Discussions about how alumni nominate trustees have been going on for years, ever since the multi-candidate balloting system was instituted in 1990. For fifteen years, many alumni have complained that the balloting process is so confusing that they simply don't participate. They feel that the balloting system doesn't allow them to state a preference for a candidate and that there are too many candidates for them to evaluate effectively. This call for change isn't new, and to characterize it as a Machiavellian maneuver on the part of Dartmouth President Jim Wright to "petulantly re-jigger election rules" is preposterous.

The Task Force's shaping of its proposals, contained in the draft constitution, was done before the successful bids of Peter Robinson and Todd Zywicki as petition candidates for the Board, not as a reaction to them.

It is also simply not true, as Joe Asch suggests, that the alumni constitution is a "decades-old" document " presumably sacrosanct, rigid and unchanged. Like the United States constitution, it has been amended over time in response to the body it serves, the most recent changes having taken place in the 1980s and 1990s. It is not a static document. For instance, the 1916 constitution required in-person voting for alumni trustees with votes being tabulated on the spot; how could such an archaic voting process possibly be permitted today?

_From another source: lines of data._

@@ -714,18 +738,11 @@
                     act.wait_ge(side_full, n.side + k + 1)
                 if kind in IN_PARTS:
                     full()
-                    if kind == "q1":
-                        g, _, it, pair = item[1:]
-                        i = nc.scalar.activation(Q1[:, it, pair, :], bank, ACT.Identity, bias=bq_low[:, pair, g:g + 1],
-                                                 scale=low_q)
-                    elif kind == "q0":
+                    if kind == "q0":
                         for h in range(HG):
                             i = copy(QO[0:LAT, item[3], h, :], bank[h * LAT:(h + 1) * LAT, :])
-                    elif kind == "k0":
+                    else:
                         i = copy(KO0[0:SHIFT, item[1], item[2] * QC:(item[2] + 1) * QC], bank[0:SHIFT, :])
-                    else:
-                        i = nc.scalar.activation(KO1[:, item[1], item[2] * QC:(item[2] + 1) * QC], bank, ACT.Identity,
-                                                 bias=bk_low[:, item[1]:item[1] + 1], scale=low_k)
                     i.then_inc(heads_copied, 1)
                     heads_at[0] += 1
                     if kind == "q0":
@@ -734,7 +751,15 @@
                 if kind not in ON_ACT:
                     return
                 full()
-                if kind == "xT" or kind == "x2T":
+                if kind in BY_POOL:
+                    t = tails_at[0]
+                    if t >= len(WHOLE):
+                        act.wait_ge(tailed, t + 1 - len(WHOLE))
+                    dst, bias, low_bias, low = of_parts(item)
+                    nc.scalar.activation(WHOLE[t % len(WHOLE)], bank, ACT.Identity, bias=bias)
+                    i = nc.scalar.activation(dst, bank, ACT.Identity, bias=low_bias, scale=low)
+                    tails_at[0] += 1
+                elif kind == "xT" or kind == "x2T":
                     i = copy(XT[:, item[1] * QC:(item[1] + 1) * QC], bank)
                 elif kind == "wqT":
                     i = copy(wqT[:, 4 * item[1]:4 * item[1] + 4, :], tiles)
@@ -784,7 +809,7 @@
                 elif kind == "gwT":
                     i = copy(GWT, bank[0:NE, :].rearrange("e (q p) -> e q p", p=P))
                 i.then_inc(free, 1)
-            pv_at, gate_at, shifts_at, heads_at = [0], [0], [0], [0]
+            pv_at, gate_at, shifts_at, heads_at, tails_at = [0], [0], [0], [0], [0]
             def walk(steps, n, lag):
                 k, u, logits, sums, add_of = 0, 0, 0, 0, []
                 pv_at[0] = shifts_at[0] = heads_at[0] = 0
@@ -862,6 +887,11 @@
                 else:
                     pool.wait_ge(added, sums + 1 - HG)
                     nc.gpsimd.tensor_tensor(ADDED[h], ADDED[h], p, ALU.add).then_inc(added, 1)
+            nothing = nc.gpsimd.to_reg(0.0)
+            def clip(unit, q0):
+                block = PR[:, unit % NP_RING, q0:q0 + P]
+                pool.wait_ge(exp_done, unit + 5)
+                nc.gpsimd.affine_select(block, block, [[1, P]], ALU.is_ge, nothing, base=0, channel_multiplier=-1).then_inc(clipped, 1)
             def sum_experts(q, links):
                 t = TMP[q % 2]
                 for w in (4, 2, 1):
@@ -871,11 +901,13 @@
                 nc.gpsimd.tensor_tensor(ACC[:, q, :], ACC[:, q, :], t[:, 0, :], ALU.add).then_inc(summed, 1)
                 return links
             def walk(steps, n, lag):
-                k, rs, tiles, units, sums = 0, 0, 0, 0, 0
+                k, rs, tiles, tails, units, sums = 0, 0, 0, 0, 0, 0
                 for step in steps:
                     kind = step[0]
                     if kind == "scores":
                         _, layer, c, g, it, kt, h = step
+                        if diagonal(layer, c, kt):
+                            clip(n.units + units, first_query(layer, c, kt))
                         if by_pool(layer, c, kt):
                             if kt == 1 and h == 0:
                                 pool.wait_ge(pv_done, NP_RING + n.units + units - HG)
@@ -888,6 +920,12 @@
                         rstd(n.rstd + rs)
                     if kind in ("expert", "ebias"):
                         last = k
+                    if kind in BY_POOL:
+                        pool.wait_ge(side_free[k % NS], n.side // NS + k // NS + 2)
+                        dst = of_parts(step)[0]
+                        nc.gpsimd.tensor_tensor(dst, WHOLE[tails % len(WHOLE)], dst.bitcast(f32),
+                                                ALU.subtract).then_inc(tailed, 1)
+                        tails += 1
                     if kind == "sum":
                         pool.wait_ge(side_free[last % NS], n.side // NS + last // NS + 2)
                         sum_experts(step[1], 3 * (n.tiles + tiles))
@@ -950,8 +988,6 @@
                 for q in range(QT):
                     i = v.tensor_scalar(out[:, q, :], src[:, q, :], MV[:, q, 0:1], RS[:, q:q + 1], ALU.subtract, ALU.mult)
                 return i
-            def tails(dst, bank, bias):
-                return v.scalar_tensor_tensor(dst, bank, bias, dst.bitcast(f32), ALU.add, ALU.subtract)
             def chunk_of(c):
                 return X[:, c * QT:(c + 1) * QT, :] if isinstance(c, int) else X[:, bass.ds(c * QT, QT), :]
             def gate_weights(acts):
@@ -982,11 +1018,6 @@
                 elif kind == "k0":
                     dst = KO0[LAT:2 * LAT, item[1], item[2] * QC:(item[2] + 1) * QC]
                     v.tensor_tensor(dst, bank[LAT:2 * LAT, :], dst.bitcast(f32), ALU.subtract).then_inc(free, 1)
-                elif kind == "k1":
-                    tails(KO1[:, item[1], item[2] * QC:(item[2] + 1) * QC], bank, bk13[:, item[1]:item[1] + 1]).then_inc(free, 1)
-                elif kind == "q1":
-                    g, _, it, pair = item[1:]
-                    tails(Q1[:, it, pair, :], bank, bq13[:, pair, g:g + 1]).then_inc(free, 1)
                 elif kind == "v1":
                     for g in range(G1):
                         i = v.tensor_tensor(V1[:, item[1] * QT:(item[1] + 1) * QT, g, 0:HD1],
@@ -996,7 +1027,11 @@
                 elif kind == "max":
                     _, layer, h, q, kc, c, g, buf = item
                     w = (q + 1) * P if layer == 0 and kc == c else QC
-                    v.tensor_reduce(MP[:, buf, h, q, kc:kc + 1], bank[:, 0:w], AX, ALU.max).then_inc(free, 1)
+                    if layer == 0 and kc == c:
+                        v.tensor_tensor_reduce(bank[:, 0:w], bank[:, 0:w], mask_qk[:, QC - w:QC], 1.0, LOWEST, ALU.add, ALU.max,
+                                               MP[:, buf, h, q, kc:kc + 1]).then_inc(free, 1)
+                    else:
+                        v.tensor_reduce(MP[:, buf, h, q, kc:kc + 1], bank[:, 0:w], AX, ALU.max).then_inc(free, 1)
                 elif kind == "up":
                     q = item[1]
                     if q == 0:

The proposed changes to the alumni constitution were made in part because the current system puts multiple names (at least three per trustee position, with no limits) on the ballot, a system that confuses and reduces voter participation and is widely viewed to be unfair. The current system allows petition candidates to collect signatures two months ahead of the balloting, while restricting communications from the Alumni Council-nominated candidates, effectively allowing petitioners to campaign while nominated candidates must remain silent. Is it fair to allow some candidates to promote themselves before others can do so? This is not an issue of politics, but of equity.

Joe Asch's argument that the proposed new constitution makes it more difficult for petition candidates to run also is inaccurate. In fact, under the new proposal, it is arguably easier for a petitioner to get on the ballot. Petition candidates will notify the Alumni Association Nominating Committee -- half of which is directly and democratically elected by all alumni " of their intention to run and may be placed on the ballot without having to go out and get signatures. This would occur if the Nominating Committee endorses their candidacy. If the Nominating Committee does not endorse their candidacy, petitioners can still collect signatures and appear on the ballot.

Finally, it should be stated emphatically that the process leading to the vote on a new constitution is in the discussion phase and is far from being a "done deal." We have produced a draft that should be questioned, criticized, and/or supported by as many alumni as possible. The AGTF does not feel that final positions should be taken at this point. Although we believe the draft is a first-rate proposal, it is a work in progress.

The AGTF wants to use all available media and schedule as many alumni meetings on the subject as possible. In fact, we had such a meeting with leaders of DAOG (Dartmouth Alumni for Open Governance) during Class Officers Weekend. The Task Force does not think a vote on the proposal will be possible or appropriate until the spring of 2006. I hope that all alumni will keep an open mind about this constitution and not take a stand on its merits, up or down, until they have examined all of these issues carefully.